Sets for The Designated Mourner are by
Eugene Lee, costumes by
Dona Granata, lighting by
Jennifer Tipton, and sound by
Bruce Odland.
Mr. Shawn's most outlandish work to date, Grasses of a Thousand Colors, is a disturbing and anomalously beautiful play that explores the role of human beings in nature and the role of nature in human beings, sexuality being as
Mr. Shawn says, "nature's most obvious footprint in the human soul." The play's central character is a doctor who believes he has solved world hunger when he figures out how to rejigger the metabolisms of animals to tolerate eating their own kind. This has unexpected consequences. The play tells a story about the doctor, his wife, and his lovers that is also a story about human beings and animals and the planet we live on.
Sets for Grasses of a Thousand Colors are by
Eugene Lee, costumes by
Dona Granata, lights by
Howard Harrison, sound by
Bruce Odland, and video design by
Bill Morrison.
The Public Theater and TFANA are deeply grateful to Adam Bartos and Mahnaz Ispahani Bartos and the Rosenthal Family Foundation for their generous support of The Designated Mourner and Grasses of a Thousand Colors.
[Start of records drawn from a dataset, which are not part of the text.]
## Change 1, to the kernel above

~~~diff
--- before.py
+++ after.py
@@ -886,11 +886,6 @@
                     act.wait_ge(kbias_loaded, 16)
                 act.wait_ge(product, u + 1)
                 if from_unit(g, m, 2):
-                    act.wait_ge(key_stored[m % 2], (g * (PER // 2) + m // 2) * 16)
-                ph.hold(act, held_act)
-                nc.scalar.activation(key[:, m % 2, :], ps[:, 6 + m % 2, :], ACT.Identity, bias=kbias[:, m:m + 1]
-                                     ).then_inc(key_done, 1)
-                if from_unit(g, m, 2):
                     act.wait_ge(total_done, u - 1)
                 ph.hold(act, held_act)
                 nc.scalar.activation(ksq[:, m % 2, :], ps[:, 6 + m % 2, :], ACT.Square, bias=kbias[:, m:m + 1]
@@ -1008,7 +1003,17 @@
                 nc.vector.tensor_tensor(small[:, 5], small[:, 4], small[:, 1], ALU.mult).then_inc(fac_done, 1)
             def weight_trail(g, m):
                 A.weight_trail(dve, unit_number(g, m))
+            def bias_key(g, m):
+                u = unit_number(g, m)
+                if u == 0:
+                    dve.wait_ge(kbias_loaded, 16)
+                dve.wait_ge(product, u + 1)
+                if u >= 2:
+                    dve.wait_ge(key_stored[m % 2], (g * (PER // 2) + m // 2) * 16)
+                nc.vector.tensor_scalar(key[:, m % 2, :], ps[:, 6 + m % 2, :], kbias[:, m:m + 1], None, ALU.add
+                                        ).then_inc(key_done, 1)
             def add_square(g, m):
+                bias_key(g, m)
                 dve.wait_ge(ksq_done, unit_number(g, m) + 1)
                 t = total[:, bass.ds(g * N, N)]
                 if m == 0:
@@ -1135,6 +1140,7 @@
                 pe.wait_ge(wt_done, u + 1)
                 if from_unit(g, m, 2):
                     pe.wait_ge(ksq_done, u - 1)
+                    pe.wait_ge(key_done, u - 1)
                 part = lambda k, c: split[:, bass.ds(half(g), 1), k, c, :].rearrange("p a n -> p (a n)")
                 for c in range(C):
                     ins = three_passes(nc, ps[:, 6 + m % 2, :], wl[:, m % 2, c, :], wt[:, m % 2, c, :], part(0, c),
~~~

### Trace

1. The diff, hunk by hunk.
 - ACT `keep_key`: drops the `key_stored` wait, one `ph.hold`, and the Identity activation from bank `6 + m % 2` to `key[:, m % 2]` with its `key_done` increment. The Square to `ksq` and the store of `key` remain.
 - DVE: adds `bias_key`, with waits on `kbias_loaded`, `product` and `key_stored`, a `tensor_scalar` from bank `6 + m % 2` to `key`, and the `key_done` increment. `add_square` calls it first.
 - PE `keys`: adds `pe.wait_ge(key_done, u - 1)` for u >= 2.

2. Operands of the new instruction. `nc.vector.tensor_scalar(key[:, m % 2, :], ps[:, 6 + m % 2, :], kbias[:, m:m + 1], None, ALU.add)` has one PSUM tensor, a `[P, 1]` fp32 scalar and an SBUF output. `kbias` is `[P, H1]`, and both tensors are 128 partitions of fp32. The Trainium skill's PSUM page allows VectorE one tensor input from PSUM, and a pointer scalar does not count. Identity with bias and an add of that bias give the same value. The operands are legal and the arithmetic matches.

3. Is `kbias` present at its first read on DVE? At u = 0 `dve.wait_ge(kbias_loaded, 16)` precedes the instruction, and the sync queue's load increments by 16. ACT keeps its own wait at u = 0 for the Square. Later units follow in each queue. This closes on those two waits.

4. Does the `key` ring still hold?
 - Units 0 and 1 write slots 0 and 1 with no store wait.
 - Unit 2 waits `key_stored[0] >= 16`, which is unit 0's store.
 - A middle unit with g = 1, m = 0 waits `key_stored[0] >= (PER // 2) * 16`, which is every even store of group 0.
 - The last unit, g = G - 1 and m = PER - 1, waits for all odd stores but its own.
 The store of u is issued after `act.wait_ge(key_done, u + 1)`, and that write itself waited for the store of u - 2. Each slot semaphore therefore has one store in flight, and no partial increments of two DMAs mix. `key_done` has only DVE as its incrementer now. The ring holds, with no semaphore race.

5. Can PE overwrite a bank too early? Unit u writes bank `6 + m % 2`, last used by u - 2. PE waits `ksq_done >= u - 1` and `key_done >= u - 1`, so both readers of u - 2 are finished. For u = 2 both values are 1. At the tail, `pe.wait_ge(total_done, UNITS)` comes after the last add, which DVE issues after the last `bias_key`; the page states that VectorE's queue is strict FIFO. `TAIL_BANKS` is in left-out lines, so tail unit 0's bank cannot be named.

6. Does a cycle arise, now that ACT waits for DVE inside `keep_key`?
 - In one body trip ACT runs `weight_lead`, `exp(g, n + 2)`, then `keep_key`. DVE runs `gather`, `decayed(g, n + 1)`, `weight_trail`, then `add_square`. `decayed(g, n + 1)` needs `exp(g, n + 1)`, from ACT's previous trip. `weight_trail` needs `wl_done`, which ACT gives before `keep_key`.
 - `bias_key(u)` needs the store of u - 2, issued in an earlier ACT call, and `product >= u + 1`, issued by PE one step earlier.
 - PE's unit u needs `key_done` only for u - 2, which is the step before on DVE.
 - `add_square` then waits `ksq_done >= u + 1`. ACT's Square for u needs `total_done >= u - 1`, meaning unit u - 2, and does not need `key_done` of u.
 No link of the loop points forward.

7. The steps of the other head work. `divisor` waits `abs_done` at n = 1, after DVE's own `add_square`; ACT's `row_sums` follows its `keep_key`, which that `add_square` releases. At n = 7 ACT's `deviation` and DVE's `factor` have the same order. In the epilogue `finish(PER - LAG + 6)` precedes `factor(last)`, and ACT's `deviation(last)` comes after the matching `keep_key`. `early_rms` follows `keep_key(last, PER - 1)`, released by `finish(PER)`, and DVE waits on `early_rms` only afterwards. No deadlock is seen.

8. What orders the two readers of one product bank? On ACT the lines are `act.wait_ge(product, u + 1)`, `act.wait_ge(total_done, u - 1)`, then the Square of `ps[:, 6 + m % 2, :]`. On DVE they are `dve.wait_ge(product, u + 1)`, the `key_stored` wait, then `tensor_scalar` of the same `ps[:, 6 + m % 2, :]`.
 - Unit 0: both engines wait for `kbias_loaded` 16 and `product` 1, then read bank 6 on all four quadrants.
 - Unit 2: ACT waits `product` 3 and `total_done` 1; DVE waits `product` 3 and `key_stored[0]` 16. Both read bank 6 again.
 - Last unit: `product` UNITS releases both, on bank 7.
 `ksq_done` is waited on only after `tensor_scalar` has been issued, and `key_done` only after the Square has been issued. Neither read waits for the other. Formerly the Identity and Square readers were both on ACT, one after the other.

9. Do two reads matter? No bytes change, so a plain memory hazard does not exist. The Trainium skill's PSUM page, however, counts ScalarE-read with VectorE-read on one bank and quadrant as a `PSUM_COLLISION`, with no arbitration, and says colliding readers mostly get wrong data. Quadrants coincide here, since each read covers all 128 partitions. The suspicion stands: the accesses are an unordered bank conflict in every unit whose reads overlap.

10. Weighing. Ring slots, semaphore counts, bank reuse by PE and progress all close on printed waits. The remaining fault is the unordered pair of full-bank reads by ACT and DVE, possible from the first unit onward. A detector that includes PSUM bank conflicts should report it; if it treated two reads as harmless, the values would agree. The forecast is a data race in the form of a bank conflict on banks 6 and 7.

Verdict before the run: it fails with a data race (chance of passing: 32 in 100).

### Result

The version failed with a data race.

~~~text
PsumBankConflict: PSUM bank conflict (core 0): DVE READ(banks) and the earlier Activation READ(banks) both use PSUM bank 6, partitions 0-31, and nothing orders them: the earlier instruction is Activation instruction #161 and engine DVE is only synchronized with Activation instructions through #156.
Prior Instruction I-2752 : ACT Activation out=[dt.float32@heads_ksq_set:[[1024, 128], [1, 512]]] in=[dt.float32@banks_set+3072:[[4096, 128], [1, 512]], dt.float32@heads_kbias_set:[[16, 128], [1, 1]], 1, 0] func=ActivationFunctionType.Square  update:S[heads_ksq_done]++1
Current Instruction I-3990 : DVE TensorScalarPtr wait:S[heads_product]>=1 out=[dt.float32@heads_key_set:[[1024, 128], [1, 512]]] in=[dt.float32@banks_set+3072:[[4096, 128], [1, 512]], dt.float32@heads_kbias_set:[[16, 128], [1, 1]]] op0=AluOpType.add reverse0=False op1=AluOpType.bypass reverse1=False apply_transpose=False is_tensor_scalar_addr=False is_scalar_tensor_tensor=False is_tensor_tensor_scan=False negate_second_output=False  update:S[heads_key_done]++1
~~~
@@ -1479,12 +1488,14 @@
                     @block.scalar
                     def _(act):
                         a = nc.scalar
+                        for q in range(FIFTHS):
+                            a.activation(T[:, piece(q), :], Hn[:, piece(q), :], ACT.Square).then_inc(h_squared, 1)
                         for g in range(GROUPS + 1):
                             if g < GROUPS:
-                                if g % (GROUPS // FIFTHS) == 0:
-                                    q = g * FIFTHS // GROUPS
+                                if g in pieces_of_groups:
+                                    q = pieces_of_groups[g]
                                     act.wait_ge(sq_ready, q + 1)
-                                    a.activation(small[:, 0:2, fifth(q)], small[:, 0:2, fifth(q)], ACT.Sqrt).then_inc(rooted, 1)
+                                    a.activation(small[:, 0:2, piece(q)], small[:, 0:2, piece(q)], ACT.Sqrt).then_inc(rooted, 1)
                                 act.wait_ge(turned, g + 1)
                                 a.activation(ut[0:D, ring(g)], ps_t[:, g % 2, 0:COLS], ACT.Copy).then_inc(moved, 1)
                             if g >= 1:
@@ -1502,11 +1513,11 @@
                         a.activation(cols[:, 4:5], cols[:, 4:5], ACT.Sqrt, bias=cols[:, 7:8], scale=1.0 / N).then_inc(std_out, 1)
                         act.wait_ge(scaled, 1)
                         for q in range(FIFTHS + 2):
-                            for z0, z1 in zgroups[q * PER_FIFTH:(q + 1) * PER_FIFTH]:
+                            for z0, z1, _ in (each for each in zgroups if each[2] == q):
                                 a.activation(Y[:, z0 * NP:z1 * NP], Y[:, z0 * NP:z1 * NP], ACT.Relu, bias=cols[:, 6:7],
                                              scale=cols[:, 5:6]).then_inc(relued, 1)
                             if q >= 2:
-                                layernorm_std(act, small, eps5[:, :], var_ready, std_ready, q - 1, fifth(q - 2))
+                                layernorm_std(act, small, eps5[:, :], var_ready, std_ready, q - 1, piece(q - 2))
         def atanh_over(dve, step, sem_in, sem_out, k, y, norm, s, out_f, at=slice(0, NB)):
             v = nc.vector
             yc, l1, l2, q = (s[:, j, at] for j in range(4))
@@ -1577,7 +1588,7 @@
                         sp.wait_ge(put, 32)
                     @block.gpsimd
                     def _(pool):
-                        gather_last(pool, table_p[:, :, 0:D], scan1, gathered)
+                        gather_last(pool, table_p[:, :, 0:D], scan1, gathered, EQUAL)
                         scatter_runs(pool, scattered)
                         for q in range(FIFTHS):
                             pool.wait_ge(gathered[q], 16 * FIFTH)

The Pannonia Foundation made a charitable contribution to subsidize ticket sales for both productions to provide greater access to the arts; and the support of the Rosenthal Family Foundation underwrites expenses associated with the $20 Lottery program and other artist expenses for the productions.
Theatre for a New Audience and
The Public Theater's co-production of The
Wallace Shawn-André Gregory Project is supported in part by an award from theNational Endowment for the Arts.
Single tickets are $85 and will be available at www.PublicTheater.org, or 212-967-7555 or
The Public Theater Box Office, 425 Lafayette Street, beginning May 23.
A limited number of subsidized $20 tickets will be sold for each performance of The Designated Mourner and Grasses Of A Thousand Colors via lottery. Beginning at 2 1/2 hours prior to each scheduled performance, persons can enter the lottery in The Public Theater lobby by filling out an entry card with their name and indicating if they want one or two tickets. Limit one entry per person, duplicate cards will be removed. At 2 hours prior to curtain, no more entries will be accepted and winner names will be drawn. Winners must be present at the time of the drawing and will proceed directly to the box office to purchase tickets. Cash only, subject to availability.
The Designated Mourner performances are Tuesday through Saturday evenings at 7:00pm with matinees Sundays at 3:30pm.
Grasses of a Thousand Colors performances are Tuesday through Saturday evenings at 7:00pm with matinees Sundays at 2:00pm. There is one additional matinee Saturday, November 2, at 2:00pm.